As you can see, now our :body key has a value of our JSON encoded request, and we are receiving as clojure hash-map, theres one thing to notice though, the keys are in string format, not in symbols, if you want to receive them as symbols (it simplifies the process of taking values from the request) you should read the documentation of Ring-JSON library, there is a middleware for doing this!

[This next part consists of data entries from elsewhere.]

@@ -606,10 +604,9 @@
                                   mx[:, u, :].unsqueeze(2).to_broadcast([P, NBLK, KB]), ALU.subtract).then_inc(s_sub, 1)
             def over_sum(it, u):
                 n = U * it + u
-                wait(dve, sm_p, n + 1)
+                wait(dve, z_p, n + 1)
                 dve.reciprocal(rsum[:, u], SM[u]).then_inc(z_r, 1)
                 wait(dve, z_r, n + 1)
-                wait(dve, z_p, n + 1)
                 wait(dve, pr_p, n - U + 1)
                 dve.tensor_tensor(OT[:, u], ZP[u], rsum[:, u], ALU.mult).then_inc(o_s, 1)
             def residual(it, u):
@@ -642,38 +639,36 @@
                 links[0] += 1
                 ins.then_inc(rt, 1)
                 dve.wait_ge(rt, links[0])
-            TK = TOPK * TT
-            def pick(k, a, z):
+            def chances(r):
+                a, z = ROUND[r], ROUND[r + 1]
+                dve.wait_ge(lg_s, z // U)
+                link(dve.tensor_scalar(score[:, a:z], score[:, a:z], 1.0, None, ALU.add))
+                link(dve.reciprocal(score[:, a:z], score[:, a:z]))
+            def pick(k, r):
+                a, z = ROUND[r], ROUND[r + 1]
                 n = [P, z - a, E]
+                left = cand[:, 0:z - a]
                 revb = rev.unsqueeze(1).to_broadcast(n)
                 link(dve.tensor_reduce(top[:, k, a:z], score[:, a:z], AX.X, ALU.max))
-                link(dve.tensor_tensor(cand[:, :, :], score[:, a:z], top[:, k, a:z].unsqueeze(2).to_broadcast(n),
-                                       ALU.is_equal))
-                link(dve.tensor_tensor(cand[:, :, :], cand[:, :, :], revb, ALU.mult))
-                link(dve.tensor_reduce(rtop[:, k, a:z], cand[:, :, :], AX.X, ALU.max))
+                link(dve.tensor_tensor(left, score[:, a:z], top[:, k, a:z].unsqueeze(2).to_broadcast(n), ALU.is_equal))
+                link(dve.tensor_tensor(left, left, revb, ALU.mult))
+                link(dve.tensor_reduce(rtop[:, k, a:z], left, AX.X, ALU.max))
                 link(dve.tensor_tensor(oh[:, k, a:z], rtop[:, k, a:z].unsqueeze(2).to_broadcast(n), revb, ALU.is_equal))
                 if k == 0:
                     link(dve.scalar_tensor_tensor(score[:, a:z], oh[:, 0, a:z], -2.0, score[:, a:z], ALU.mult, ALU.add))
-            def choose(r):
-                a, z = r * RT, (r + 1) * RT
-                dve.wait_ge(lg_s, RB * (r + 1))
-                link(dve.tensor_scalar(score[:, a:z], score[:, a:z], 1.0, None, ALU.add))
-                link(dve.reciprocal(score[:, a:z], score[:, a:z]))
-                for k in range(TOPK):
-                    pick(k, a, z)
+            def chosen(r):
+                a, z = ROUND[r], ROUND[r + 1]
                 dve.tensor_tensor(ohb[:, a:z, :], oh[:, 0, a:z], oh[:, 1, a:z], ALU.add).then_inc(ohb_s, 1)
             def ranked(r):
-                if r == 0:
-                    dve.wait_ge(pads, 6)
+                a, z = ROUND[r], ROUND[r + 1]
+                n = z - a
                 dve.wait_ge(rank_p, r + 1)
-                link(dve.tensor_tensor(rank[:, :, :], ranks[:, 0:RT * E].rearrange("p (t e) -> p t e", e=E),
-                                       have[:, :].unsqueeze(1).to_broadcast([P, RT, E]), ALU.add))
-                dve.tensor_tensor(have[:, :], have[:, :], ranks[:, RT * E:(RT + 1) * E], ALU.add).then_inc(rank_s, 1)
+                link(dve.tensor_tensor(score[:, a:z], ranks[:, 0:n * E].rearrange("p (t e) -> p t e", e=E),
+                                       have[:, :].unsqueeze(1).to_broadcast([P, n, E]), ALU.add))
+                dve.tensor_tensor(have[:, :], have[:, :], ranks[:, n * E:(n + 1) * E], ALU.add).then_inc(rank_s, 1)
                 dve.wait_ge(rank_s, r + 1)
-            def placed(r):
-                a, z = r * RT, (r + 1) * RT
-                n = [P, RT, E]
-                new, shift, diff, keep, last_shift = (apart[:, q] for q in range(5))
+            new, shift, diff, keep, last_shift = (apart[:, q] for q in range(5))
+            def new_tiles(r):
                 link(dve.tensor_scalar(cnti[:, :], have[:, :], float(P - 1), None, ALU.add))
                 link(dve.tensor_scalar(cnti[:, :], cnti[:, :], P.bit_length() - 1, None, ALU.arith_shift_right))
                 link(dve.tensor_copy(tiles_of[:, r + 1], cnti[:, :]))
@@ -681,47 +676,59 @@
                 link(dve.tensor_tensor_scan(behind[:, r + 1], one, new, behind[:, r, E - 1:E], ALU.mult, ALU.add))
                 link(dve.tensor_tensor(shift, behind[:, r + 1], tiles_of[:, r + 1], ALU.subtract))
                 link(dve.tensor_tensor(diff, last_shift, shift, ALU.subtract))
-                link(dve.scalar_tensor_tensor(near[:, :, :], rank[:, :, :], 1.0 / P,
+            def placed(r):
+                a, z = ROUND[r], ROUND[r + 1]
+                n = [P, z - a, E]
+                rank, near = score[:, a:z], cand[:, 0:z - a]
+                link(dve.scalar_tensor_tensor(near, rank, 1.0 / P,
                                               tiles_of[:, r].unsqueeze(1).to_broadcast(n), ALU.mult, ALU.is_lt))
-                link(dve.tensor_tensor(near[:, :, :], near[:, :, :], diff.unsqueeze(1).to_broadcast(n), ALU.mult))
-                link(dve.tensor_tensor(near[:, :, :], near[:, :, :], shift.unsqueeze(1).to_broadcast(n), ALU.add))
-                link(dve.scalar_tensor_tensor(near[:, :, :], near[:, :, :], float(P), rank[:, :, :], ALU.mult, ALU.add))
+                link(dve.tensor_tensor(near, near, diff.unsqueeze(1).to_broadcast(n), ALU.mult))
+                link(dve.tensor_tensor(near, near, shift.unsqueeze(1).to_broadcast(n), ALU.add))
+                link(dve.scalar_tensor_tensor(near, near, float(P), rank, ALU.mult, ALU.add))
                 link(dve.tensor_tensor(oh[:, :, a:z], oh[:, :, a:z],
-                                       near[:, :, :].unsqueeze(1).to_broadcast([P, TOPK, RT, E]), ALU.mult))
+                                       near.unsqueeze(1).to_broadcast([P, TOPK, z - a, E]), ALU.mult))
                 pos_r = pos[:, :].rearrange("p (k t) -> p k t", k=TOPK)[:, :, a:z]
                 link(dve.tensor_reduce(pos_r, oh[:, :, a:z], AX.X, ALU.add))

Let’s also test one of our endpoints, the /endpoint-a:

$ curl http://localhost:3000/endpoint-a

The output:

{"foo":"bar"}

As expected, and if you open your browser, you’re going to see that you are indeed getting a JSON response.

What we accomplished

Although we are lacking lot’s of stuff for an API logic, you already have what i promissed in the beginning, which was creating a very simple code set-up to start developing yourself. Don’t worry, i’ll link you some resources to keep going on, and also will create part II of this post!

A few tips & advices

I have some tips for you before going ahead:

  • Clojure projects have a “connect the pieces” kind of way of building things, if you need something, there will be a library! Here’s a gift: Clojure ToolBox
  • As i said before, there’s no correct way to build your system/project/API as long as your code is idiomatic and readable, you can’t go wrong if you plan ahead and analyse your needs. Clojure style guide
  • Remember, you’ll get stucked at some point ALWAYS because we are using an approach where you reuse pre-built pieces of your system, you NEED to read library documentations, they are always on their github repo and clojure libs docs never disappointed me.
  • When everything seems to fail, search for answers on Clojure communities, if there’s no answer then ask, you can google those communities but here is the most active (i think): Clojure Slack

What’s next

The next logical step would be Validating input from the client, i’ll cover this on another post using this project, but if you want to go by yourself, to validate input in clojure we use mostly Specs, and i’ve already used this library too.

For tests you can start with this overview.